運 動 会 と 言 葉
伊 庭 郁 夫

 安曇小学校では、子どもを主体にした運動会を目指し、本年度は次の10点を中心に取り組んだ。
 @テーマの設定と作成 (全校)
 A児童が考えた絵をプログラムに (6年生)
 B応援合戦の計画と実施 (児童会)
 C各色の横断幕作成 (6年生)
 D児童会種目(大玉送り)の計画と実施 (児童会)
 E開会式や入場での児童の出番 (放送、宣誓、団長の言葉など)
 F独居老人の招待(レタックス) (4年生)
 G入学前児種目での交流(入学前児と5年生)
 H敬老席の設置(ボランティア委員会)
 I主体的に取り組む係活動 (5、6年生)

 運動会に取り組む子どもの姿を見ていると、言葉の力の面でも向上や飛躍が見られる。
 @では、一人の団長A児が自信をなくしかけた。家の人の話では、「団長を代わってほしい」とこぼしたという。普段の授業でも、うまく話せず「あれっ」と立ち止まることがある。しかし、A児は、1学期に他の団長立候補者もいる中で選ばれたのである。
 A児が、体調をくずし休んだ。その時、副団長が応援合戦を指揮したが、急なことなので要領よく進まない。このとき、団長の責任の大きさを副団長は感じたようだ。予行会の時は、A児が団長をしている色が常時応援を休むことなく声をからしてがんばっていた。そのことを次の応援合戦の練習時に紹介した。自信を持たせるためである。運動会当日は、腕をけがした副団長と一緒に、力強い応援を繰り広げた。

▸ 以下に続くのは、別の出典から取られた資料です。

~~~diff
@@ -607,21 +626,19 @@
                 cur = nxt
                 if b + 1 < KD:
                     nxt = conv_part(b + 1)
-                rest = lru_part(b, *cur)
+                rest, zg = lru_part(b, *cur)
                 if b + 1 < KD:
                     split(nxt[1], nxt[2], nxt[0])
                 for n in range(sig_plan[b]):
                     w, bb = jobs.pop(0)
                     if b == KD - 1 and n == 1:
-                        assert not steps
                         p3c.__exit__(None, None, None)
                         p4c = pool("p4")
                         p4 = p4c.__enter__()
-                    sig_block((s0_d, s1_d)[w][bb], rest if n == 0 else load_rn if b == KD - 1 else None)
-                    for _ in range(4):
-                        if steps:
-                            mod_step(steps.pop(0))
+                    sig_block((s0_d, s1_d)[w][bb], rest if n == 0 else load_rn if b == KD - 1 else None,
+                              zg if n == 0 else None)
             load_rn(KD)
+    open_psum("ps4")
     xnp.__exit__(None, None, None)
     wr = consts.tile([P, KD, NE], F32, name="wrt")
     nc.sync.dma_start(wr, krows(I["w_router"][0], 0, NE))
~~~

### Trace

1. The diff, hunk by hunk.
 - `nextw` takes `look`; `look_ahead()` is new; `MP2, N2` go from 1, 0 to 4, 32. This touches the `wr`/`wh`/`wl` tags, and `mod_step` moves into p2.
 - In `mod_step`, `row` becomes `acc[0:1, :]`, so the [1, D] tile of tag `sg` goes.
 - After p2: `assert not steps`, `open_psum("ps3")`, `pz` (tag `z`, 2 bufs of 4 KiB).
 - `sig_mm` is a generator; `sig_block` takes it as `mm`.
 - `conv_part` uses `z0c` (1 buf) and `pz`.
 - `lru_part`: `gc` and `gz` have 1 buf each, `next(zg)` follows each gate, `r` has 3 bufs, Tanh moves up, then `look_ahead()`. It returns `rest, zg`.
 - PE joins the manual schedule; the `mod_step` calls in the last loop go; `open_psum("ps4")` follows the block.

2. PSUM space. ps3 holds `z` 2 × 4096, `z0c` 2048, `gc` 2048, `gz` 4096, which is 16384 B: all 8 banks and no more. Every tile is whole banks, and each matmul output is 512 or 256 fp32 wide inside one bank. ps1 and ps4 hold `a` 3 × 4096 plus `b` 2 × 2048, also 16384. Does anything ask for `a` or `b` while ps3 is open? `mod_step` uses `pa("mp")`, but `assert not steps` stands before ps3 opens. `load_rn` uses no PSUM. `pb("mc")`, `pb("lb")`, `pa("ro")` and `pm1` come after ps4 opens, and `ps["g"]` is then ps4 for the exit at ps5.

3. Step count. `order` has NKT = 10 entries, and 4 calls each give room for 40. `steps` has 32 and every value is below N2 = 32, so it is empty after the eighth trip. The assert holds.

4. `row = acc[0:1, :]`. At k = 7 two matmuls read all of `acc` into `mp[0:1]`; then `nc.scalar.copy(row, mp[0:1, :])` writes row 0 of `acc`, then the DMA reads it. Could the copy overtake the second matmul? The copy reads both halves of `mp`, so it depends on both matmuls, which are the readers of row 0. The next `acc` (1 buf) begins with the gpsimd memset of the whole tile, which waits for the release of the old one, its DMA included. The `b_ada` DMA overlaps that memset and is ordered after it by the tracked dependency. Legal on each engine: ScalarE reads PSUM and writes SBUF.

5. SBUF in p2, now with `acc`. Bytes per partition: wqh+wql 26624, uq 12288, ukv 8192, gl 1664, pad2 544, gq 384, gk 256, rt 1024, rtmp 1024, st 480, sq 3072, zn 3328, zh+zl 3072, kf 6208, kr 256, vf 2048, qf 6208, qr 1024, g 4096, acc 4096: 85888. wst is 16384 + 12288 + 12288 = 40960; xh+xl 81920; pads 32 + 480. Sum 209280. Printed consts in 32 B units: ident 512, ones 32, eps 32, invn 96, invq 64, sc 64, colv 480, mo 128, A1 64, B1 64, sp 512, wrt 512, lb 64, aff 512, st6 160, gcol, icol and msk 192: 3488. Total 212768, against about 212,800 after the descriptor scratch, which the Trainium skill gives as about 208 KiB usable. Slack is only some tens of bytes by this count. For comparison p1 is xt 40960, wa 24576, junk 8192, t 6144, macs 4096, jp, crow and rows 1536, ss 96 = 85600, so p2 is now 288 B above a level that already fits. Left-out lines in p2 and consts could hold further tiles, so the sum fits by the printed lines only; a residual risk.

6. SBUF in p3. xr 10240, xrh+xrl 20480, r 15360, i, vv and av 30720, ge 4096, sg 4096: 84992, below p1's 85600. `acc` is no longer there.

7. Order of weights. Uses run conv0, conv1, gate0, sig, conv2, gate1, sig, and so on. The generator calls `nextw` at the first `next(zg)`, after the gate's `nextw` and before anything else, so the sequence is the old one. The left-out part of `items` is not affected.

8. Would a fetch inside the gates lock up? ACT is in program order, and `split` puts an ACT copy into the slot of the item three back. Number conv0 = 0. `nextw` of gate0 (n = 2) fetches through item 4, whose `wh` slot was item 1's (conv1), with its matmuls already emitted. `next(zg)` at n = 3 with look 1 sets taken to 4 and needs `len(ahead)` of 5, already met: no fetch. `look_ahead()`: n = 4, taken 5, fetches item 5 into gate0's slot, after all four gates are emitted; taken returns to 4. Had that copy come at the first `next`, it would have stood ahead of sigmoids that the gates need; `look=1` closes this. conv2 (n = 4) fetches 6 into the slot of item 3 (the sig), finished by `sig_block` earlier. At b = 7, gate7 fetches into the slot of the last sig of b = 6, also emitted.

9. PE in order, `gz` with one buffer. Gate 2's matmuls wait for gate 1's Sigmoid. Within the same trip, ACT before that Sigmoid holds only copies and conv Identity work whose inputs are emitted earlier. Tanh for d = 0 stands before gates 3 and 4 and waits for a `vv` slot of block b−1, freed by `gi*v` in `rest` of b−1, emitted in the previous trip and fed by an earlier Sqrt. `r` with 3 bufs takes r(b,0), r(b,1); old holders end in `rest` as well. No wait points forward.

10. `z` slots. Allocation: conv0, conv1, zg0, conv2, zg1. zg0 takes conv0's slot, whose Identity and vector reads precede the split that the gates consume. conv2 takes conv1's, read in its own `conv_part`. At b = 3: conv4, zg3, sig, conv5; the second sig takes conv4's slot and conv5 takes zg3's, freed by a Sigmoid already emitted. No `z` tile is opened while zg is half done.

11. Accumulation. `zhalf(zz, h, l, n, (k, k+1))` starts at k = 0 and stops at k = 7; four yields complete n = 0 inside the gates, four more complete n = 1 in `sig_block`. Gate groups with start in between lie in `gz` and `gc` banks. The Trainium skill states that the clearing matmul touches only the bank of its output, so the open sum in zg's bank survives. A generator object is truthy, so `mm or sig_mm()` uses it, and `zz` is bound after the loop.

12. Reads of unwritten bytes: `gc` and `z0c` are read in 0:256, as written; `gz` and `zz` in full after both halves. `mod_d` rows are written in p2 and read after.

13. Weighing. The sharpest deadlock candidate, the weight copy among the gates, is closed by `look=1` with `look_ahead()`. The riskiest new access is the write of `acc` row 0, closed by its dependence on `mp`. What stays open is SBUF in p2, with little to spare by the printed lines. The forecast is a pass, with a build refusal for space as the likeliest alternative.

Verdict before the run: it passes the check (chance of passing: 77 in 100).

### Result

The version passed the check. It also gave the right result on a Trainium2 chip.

 Eでは、体育委員長が選手宣誓を行うことになっている。ところが、夏休みに体育委員長が転出することになった。新しく委員長になったのはB児。宣誓の言葉は、委員長と私で話しあった。B児が予行会で、選手宣誓の練習をしたが、マイクがあってもうまく聞き取れないほどであった。放課後、一対一で運動場に出て練習する。「言葉が言いにくい」というので、簡潔にした。みんなに聞こえる声を出す練習を次にする。徐々に委員長と私の距離を離していく。腹から声が出せるようになってきた。次の全校練習の時、マイクを近づけると「マイクはいらない」と言う。よく声の通る選手宣誓になった。

 また、開会式、閉会式の進行も放送係の子どもが行う。柔らかい感じがすると好評である。
 子どもに任せる所と、教師が指導する所の見極めが大切である。身体表現としての体育・運動会が核であるが、言葉の表現も意識した運動会であった。